- From: Dave Longley <dlongley@digitalbazaar.com>
- Date: Tue, 11 Oct 2022 11:21:55 -0400
- To: Manu Sporny <msporny@digitalbazaar.com>
- Cc: Jack Tanner <jack@tonomy.foundation>, public-credentials@w3.org, rebal@tonomy.foundation, Suneet Bendre <bendre.android@gmail.com>
On Mon, Oct 10, 2022 at 4:37 AM Jack Tanner <jack@tonomy.foundation> wrote: > What are the options you are considering for how to verify that a M/N proof set contains the required number of signatures? Another option is to actually hide all the details around how a special signature is produced from verifiers and, instead, expose a simple signature for verification. In other words, design your system such that there is a key hidden away in an HSM that will only perform a signature if you send it (or it eventually "collects") whatever it needs (be that M-of-N other signatures or anything else).
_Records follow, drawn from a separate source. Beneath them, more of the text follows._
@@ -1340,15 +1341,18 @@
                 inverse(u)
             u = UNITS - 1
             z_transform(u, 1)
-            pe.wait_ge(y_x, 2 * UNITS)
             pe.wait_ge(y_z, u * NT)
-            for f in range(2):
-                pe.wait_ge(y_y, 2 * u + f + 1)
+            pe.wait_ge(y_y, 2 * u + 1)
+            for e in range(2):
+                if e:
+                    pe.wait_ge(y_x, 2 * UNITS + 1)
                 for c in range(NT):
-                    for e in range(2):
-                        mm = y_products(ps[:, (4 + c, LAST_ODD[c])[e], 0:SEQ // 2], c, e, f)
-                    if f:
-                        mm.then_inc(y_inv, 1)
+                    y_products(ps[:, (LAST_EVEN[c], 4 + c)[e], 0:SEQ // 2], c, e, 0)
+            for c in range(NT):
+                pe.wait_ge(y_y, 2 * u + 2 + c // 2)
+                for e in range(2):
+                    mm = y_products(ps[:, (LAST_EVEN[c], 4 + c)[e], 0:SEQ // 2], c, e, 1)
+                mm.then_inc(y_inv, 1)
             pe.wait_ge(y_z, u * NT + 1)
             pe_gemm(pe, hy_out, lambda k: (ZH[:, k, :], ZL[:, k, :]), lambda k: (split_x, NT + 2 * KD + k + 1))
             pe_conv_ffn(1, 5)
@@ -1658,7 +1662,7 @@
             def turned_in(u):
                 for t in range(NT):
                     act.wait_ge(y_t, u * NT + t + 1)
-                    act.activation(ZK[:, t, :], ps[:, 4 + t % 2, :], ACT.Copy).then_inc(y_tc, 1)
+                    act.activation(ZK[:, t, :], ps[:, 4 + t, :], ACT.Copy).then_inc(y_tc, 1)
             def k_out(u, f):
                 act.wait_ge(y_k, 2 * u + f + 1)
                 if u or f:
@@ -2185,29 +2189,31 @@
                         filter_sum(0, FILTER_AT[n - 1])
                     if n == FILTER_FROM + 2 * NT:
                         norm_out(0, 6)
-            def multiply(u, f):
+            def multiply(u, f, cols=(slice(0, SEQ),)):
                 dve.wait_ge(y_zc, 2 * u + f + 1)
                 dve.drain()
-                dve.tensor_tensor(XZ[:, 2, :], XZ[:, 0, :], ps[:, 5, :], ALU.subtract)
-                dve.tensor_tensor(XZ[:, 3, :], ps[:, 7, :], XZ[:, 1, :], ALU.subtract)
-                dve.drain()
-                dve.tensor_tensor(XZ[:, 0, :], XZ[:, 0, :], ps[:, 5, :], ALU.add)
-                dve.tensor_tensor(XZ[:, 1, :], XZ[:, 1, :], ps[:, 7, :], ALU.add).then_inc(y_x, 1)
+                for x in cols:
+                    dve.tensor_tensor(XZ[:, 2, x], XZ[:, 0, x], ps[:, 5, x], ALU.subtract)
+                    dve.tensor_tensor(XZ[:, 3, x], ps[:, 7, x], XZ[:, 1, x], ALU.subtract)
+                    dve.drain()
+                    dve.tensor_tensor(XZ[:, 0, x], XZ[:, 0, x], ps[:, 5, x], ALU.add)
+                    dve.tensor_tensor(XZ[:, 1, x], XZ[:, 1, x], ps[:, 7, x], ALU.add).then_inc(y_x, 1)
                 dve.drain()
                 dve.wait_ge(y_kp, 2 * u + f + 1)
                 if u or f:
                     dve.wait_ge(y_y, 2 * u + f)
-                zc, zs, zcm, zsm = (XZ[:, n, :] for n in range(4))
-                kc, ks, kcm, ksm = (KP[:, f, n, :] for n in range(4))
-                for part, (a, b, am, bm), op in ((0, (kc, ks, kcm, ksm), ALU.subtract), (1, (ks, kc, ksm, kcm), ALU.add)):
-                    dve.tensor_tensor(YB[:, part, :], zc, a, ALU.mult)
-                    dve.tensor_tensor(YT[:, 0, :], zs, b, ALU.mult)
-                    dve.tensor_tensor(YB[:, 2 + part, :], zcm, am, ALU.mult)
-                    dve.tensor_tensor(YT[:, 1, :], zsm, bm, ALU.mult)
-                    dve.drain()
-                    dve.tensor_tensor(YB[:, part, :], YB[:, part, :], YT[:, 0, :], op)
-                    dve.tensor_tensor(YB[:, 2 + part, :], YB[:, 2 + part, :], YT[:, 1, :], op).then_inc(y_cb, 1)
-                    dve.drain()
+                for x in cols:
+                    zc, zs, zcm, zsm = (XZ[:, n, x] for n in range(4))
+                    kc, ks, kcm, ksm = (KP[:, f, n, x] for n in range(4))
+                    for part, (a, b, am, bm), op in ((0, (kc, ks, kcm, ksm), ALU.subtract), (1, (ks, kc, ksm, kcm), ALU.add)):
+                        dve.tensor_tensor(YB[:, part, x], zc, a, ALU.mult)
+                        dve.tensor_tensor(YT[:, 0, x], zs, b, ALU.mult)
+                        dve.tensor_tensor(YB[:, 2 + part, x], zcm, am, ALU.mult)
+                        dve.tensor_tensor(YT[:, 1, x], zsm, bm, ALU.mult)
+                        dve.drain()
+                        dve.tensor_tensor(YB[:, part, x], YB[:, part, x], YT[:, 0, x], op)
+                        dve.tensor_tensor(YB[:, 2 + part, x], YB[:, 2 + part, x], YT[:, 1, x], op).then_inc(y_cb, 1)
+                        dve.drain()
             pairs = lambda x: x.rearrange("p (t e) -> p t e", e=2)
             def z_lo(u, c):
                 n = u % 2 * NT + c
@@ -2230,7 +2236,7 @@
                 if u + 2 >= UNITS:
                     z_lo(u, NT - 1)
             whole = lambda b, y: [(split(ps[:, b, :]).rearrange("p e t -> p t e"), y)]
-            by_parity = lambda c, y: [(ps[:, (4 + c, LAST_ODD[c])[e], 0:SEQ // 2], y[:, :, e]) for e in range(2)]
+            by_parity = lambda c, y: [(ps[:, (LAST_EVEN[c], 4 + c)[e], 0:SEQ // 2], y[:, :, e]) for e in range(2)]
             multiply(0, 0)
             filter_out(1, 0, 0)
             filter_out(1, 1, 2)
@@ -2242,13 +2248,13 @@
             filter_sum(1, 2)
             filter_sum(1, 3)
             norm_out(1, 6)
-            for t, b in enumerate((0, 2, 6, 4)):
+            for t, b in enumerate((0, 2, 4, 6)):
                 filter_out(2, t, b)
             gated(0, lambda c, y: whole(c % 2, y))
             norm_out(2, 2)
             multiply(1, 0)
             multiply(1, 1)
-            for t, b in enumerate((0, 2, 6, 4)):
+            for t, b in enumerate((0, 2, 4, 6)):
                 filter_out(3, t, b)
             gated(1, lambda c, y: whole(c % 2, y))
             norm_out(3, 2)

You are then able to implement this however you want to -- and avoid exposing those details to every external (and perhaps unknown) verifier, in the hopes that they will all implement your complex verification scheme. There may be details that could make this approach unworkable for your use case(s), but it should be considered first as it puts less burden on interop with verifiers and allows for more experimentation hidden away in the implementation details. -- Dave Longley CTO Digital Bazaar, Inc.